Dataset records
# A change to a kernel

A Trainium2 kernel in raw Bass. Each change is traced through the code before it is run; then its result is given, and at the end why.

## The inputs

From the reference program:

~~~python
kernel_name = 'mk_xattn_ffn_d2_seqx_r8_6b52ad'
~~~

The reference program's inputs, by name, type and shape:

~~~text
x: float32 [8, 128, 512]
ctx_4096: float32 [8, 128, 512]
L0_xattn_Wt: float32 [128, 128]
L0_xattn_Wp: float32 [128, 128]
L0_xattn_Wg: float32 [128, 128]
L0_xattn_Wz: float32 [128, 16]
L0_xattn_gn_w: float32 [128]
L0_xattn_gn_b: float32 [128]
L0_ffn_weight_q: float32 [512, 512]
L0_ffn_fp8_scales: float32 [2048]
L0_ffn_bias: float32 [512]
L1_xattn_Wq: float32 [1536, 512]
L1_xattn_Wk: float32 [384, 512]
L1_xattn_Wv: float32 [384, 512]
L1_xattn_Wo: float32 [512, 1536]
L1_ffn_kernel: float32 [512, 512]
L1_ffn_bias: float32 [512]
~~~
--
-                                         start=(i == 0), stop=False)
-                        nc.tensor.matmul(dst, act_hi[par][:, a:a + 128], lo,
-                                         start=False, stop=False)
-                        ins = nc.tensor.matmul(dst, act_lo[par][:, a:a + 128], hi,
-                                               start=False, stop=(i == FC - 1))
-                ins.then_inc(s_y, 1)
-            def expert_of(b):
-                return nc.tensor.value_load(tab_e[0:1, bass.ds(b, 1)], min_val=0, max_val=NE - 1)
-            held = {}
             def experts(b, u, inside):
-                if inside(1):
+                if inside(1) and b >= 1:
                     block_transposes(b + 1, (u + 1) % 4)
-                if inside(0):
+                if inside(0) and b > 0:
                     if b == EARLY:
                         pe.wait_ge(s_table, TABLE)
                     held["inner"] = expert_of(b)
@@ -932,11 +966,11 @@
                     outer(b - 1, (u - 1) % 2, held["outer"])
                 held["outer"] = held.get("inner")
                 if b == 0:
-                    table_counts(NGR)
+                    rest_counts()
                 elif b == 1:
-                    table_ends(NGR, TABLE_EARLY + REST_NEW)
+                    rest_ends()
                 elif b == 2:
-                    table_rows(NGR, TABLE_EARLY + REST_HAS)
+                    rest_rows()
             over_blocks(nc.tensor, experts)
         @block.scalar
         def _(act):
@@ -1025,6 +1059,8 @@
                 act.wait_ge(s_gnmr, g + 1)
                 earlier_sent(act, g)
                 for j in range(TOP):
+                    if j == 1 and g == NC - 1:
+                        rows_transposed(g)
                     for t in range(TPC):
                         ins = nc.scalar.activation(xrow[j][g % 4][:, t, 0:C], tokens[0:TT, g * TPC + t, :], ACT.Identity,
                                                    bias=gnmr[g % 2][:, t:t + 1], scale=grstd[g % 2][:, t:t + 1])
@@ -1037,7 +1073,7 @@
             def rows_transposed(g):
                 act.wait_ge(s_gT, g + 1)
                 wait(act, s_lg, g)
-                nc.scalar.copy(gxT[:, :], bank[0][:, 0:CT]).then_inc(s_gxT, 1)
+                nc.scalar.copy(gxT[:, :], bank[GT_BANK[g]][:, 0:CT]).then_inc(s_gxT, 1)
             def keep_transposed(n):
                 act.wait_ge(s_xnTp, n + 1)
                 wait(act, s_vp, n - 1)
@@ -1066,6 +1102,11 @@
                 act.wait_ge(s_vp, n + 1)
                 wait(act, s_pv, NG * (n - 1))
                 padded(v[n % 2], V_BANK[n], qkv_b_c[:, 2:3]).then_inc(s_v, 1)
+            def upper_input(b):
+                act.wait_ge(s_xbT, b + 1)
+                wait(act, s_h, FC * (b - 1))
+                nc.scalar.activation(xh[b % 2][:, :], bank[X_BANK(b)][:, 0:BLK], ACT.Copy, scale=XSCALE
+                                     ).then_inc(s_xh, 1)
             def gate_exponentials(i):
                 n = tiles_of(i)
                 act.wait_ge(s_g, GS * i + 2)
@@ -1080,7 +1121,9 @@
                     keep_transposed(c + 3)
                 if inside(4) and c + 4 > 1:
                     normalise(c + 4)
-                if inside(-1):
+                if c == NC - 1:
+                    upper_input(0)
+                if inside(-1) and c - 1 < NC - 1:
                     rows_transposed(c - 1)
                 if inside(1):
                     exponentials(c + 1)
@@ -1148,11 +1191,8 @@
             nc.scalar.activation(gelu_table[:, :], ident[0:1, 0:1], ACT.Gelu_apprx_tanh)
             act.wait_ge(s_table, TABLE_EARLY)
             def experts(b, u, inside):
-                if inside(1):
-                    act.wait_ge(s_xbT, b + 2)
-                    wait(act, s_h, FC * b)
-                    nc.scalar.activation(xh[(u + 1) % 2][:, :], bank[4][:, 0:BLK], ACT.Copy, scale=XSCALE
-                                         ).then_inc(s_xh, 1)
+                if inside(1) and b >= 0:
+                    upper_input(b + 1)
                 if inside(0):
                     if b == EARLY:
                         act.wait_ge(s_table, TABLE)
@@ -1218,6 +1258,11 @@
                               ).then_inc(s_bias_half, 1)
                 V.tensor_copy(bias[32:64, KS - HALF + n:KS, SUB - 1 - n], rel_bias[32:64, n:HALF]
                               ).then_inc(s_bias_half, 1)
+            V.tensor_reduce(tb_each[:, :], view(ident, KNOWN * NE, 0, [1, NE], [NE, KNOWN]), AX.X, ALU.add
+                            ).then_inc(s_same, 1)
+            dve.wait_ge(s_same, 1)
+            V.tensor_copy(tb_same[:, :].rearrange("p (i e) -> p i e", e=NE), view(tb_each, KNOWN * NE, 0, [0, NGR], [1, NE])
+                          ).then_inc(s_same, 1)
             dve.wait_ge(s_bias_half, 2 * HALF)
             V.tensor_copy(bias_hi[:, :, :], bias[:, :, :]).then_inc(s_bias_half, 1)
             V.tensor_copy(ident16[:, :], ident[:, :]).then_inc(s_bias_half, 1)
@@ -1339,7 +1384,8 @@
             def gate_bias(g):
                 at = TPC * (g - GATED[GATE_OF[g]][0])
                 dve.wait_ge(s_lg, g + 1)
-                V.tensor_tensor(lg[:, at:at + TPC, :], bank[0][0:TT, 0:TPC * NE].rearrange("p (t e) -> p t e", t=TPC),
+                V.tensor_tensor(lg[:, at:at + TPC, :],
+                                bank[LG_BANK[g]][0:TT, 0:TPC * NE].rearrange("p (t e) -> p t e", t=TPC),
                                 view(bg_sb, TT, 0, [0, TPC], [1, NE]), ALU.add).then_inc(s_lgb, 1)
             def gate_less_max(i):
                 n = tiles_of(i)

▶ _WHAT YOU SHOULD DO_
All lines in the data above from the one with "start=(i == 0), stop=False)" through the one with "and g == NC" must be repeated exactly, and no others.

▶ _ANSWER BOX_
-                                         start=(i == 0), stop=False)
-                        nc.tensor.matmul(dst, act_hi[par][:, a:a + 128], lo,
-                                         start=False, stop=False)
-                        ins = nc.tensor.matmul(dst, act_lo[par][:, a:a + 128], hi,
-                                               start=False, stop=(i == FC - 1))
-                ins.then_inc(s_y, 1)
-            def expert_of(b):
-                return nc.tensor.value_load(tab_e[0:1, bass.ds(b, 1)], min_val=0, max_val=NE - 1)
-            held = {}
             def experts(b, u, inside):
-                if inside(1):
+                if inside(1) and b >= 1:
                     block_transposes(b + 1, (u + 1) % 4)
-                if inside(0):
+                if inside(0) and b > 0:
                     if b == EARLY:
                         pe.wait_ge(s_table, TABLE)
                     held["inner"] = expert_of(b)
@@ -932,11 +966,11 @@
                     outer(b - 1, (u - 1) % 2, held["outer"])
                 held["outer"] = held.get("inner")
                 if b == 0:
-                    table_counts(NGR)
+                    rest_counts()
                 elif b == 1:
-                    table_ends(NGR, TABLE_EARLY + REST_NEW)
+                    rest_ends()
                 elif b == 2:
-                    table_rows(NGR, TABLE_EARLY + REST_HAS)
+                    rest_rows()
             over_blocks(nc.tensor, experts)
         @block.scalar
         def _(act):
@@ -1025,6 +1059,8 @@
                 act.wait_ge(s_gnmr, g + 1)
                 earlier_sent(act, g)
                 for j in range(TOP):
+                    if j == 1 and g == NC - 1:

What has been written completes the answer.